Sobre o filme “Pedalando com
Molière” (“Alceste à bicyclette”)
Filme de Philippe Le Guay - 2013
Um respeitado ator chamado Serge
Tanneur, desiludido com o superficial e dissimulado mundo artístico, decide
abandonar os palcos e se isolar na Ilha de Ré, uma pequena ilha francesa
situada no Golfo da Biscaia, na região de
Poitou-Charentes.
Sua pacata rotina é interrompida
com a visita aparentemente despretensiosa de Gauthier Valence, ator de
televisão popular, muito assediado pela mídia e fãs. Gauthier o convida a,
juntos, montarem uma adaptação de O Misantropo, de Molière. Serge lhe propõe o
desafio de ambos ensaiarem a primeira cena da peça, nos papéis de Philinte e
Alceste, e só depois de cinco dias de ensaio, dar uma resposta sobre sua
participação. Gauthier aceita o desafio e então, os jogos de poder e
manipulação manifestos no texto teatral começam a ser “metaforeados” pela luta
de egos entre esses dois artistas.
Esta seria uma boa sinopse da
obra cinematográfica.

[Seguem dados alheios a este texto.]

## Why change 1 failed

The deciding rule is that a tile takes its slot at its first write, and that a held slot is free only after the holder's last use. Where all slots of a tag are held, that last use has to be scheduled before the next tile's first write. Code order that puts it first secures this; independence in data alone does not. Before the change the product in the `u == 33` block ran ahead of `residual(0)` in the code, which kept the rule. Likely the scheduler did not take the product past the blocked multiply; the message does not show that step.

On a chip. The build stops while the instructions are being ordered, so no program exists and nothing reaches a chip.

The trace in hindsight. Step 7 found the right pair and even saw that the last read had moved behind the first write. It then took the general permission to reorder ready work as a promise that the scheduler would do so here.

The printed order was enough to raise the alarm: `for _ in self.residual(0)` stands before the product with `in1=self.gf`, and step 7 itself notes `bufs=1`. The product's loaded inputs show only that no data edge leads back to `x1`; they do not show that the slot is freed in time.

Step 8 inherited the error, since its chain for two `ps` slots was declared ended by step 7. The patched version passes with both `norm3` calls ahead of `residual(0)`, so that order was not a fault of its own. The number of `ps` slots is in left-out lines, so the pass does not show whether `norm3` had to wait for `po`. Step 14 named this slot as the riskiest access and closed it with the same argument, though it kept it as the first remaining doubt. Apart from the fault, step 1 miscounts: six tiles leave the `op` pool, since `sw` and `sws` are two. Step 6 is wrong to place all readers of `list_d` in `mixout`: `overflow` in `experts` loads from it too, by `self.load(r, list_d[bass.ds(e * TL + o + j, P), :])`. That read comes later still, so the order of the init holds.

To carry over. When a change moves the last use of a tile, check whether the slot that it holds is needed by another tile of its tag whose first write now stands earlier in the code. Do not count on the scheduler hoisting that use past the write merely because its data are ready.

Todavia, proponho ainda outra, mais adequada à proposta
inicial deste blog. Seria assim: trata-se
do confronto de duas máscaras - a do “bom moço, bem adaptado” e a do “rebelde
incompreendido” que, uma vez polarizados e confrontados, têm a oportunidade de
caminharem rumo ao centro dessa grande linha que é a auto realização, onde as
máscaras já não nos causam dores e infelicidades.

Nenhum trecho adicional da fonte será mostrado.